:: Records for processing ::

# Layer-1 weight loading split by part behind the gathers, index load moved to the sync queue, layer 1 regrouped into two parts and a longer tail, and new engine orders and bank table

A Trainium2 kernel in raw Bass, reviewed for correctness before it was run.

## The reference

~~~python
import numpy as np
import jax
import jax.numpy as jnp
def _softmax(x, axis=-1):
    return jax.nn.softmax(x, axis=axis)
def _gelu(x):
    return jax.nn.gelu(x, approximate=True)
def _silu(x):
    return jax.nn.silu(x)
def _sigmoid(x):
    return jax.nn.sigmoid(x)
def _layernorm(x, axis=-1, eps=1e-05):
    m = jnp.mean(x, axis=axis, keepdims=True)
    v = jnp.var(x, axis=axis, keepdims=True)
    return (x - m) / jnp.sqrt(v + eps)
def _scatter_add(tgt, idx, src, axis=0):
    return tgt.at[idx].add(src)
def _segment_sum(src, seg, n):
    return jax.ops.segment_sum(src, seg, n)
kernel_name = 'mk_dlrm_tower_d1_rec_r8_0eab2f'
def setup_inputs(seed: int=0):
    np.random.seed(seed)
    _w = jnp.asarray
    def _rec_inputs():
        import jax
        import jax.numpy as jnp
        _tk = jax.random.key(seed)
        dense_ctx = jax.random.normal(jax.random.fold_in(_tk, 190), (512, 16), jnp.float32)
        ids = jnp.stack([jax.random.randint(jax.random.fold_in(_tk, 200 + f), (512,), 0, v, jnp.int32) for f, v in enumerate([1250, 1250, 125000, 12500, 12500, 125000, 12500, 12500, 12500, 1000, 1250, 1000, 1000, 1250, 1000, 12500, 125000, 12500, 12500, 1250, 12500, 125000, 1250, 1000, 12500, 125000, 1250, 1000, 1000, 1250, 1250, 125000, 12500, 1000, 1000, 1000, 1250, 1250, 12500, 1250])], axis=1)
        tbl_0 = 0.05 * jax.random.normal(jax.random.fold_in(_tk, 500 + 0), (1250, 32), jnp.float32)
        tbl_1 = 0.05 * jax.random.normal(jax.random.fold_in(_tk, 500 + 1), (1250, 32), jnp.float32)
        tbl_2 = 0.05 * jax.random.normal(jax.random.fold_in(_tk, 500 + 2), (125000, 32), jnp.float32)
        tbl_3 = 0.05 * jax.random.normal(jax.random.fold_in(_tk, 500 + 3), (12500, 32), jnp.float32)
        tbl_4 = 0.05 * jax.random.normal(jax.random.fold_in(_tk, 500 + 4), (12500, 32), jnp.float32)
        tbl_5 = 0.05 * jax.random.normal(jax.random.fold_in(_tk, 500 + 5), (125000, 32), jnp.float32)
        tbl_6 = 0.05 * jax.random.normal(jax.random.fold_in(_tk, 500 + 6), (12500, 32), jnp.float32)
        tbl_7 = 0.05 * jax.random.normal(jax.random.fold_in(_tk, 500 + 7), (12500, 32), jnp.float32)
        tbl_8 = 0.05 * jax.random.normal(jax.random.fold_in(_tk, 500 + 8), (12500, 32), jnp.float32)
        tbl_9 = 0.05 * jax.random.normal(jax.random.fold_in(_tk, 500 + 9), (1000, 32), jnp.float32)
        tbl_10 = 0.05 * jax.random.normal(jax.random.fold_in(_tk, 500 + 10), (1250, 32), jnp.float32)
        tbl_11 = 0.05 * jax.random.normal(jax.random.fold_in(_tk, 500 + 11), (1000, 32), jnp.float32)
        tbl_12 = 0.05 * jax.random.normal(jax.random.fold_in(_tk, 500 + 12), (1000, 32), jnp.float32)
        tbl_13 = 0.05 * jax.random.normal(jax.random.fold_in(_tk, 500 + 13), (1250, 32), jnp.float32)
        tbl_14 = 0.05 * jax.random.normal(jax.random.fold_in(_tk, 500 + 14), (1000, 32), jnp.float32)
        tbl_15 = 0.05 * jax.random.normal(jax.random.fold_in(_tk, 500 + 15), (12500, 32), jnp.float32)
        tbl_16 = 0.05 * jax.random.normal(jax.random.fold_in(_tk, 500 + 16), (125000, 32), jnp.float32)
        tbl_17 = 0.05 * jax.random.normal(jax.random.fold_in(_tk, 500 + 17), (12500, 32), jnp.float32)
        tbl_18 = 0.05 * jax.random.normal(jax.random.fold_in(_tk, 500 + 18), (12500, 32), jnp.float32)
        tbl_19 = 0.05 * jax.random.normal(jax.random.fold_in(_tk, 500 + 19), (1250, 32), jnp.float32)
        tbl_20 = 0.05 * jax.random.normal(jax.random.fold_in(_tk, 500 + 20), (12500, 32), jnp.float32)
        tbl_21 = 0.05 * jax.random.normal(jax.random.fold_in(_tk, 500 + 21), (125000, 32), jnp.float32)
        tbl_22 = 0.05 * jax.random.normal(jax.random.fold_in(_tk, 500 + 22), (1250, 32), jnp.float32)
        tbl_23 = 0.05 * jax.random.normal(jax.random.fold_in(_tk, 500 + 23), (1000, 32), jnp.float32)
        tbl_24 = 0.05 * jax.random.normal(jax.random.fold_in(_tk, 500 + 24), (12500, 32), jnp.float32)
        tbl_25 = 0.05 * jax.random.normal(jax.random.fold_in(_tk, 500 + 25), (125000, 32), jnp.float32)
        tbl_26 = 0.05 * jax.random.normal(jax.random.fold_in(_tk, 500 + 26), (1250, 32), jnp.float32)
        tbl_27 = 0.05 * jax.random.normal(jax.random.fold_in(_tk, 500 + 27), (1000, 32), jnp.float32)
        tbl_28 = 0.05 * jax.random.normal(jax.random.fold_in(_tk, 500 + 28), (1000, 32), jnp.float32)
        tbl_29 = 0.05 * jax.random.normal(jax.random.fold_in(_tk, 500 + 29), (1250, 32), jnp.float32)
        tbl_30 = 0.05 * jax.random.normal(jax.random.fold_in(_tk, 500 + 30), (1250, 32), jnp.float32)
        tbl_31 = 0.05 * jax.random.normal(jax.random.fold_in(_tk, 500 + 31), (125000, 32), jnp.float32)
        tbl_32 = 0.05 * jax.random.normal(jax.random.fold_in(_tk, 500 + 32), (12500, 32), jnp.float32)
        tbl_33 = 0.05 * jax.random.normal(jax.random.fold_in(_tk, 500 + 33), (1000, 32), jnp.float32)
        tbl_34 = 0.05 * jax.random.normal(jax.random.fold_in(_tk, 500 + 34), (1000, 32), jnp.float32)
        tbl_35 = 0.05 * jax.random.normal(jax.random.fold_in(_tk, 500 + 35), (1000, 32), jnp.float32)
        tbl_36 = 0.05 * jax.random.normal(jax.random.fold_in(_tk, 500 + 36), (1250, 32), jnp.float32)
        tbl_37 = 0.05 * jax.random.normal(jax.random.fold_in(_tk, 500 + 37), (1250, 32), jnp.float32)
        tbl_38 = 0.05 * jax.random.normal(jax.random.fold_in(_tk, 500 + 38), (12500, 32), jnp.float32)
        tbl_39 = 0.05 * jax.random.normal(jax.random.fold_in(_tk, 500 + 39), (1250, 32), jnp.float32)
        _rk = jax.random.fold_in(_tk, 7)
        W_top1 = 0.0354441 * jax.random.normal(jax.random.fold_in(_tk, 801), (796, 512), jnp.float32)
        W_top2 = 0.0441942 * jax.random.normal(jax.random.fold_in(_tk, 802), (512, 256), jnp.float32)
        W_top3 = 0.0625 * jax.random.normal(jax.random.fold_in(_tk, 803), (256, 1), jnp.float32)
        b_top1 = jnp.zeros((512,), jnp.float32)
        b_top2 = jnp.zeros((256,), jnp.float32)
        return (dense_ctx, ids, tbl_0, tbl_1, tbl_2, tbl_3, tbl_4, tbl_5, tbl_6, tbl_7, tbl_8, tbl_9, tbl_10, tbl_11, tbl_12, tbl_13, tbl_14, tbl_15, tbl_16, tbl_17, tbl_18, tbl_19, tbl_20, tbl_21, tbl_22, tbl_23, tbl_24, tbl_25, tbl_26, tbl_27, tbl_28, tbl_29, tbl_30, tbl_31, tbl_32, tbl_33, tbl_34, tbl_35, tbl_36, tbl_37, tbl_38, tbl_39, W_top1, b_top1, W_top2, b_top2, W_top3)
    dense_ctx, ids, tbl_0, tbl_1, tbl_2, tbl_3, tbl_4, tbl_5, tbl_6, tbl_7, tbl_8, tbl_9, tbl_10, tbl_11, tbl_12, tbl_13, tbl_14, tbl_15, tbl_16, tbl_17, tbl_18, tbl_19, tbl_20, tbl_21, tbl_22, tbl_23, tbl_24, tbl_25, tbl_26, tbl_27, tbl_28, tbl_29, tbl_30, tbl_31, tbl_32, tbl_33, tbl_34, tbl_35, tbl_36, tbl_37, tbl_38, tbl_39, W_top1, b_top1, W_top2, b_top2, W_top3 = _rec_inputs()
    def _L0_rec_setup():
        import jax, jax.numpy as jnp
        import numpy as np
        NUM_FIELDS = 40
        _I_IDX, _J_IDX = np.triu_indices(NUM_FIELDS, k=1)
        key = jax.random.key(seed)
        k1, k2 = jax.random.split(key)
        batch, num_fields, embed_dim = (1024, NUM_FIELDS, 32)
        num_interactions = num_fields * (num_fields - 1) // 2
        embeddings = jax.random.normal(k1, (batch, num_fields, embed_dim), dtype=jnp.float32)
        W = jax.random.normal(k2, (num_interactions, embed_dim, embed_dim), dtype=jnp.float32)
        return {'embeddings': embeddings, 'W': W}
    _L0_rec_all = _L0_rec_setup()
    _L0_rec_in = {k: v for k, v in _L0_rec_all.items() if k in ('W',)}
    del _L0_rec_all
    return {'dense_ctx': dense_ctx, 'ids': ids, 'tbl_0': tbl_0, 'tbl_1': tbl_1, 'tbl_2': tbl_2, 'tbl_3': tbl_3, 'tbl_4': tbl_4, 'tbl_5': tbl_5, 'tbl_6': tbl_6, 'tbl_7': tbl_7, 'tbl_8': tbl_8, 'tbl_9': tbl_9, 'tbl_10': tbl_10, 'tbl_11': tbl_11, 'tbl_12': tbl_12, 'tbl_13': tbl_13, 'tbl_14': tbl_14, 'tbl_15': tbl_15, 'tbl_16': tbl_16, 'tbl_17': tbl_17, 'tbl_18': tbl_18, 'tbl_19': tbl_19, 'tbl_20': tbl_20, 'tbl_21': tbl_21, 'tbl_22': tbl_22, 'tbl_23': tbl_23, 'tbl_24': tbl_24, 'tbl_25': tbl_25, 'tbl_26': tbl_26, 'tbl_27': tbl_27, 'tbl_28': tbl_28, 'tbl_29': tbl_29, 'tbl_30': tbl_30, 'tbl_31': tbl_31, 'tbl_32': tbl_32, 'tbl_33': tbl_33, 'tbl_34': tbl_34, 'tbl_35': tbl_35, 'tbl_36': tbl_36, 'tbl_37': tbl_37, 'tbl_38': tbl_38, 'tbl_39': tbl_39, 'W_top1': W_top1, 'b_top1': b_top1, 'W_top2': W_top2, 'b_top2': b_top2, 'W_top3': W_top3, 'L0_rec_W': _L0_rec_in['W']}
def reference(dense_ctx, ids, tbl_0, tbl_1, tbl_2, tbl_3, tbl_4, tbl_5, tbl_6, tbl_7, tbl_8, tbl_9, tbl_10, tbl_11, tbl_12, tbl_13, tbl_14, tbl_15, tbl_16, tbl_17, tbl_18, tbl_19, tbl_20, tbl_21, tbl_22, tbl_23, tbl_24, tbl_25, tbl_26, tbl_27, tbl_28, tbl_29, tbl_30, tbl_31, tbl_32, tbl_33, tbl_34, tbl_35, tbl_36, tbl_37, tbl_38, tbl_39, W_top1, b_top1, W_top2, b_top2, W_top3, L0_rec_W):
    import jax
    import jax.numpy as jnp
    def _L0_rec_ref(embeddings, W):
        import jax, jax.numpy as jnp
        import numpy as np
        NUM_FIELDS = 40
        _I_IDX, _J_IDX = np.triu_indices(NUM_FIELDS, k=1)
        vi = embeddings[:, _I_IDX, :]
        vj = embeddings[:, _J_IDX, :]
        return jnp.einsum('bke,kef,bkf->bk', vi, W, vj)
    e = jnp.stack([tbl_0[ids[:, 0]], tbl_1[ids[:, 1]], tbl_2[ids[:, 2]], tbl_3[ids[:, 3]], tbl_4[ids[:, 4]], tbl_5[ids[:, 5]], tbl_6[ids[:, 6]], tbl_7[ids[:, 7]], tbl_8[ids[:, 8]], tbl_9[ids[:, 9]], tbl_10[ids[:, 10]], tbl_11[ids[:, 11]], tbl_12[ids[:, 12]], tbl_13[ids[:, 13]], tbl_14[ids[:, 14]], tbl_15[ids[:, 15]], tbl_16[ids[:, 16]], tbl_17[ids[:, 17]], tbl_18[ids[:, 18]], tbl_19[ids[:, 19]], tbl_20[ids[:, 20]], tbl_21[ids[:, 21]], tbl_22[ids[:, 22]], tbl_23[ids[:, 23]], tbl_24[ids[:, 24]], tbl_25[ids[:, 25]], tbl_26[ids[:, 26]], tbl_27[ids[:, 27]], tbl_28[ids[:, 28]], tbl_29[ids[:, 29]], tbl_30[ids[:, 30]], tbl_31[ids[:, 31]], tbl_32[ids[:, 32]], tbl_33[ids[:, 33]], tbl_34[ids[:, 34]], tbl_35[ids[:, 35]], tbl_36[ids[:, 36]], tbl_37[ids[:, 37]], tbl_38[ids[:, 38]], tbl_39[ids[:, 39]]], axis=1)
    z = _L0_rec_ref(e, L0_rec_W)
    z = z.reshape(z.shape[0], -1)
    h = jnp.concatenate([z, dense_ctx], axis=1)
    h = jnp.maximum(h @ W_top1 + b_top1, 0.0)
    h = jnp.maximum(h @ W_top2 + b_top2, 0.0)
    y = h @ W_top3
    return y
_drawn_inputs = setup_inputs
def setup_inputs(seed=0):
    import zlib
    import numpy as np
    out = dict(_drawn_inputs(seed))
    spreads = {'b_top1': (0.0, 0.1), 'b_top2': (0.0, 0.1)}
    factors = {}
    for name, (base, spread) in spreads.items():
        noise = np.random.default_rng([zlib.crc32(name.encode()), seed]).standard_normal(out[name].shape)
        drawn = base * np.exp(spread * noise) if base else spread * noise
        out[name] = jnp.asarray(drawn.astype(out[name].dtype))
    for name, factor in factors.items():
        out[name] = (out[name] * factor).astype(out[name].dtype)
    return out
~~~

:::

• [Instructions for the task]
Restate word for word the lines in the material above from the one with "tbl_29 = 0.05" to the one with "tbl_33 = 0.05"; both of those lines count, and nothing else does.

• [Exercise answer]
        tbl_29 = 0.05 * jax.random.normal(jax.random.fold_in(_tk, 500 + 29), (1250, 32), jnp.float32)
        tbl_30 = 0.05 * jax.random.normal(jax.random.fold_in(_tk, 500 + 30), (1250, 32), jnp.float32)
        tbl_31 = 0.05 * jax.random.normal(jax.random.fold_in(_tk, 500 + 31), (125000, 32), jnp.float32)
        tbl_32 = 0.05 * jax.random.normal(jax.random.fold_in(_tk, 500 + 32), (12500, 32), jnp.float32)
        tbl_33 = 0.05 * jax.random.normal(jax.random.fold_in(_tk, 500 + 33), (1000, 32), jnp.float32)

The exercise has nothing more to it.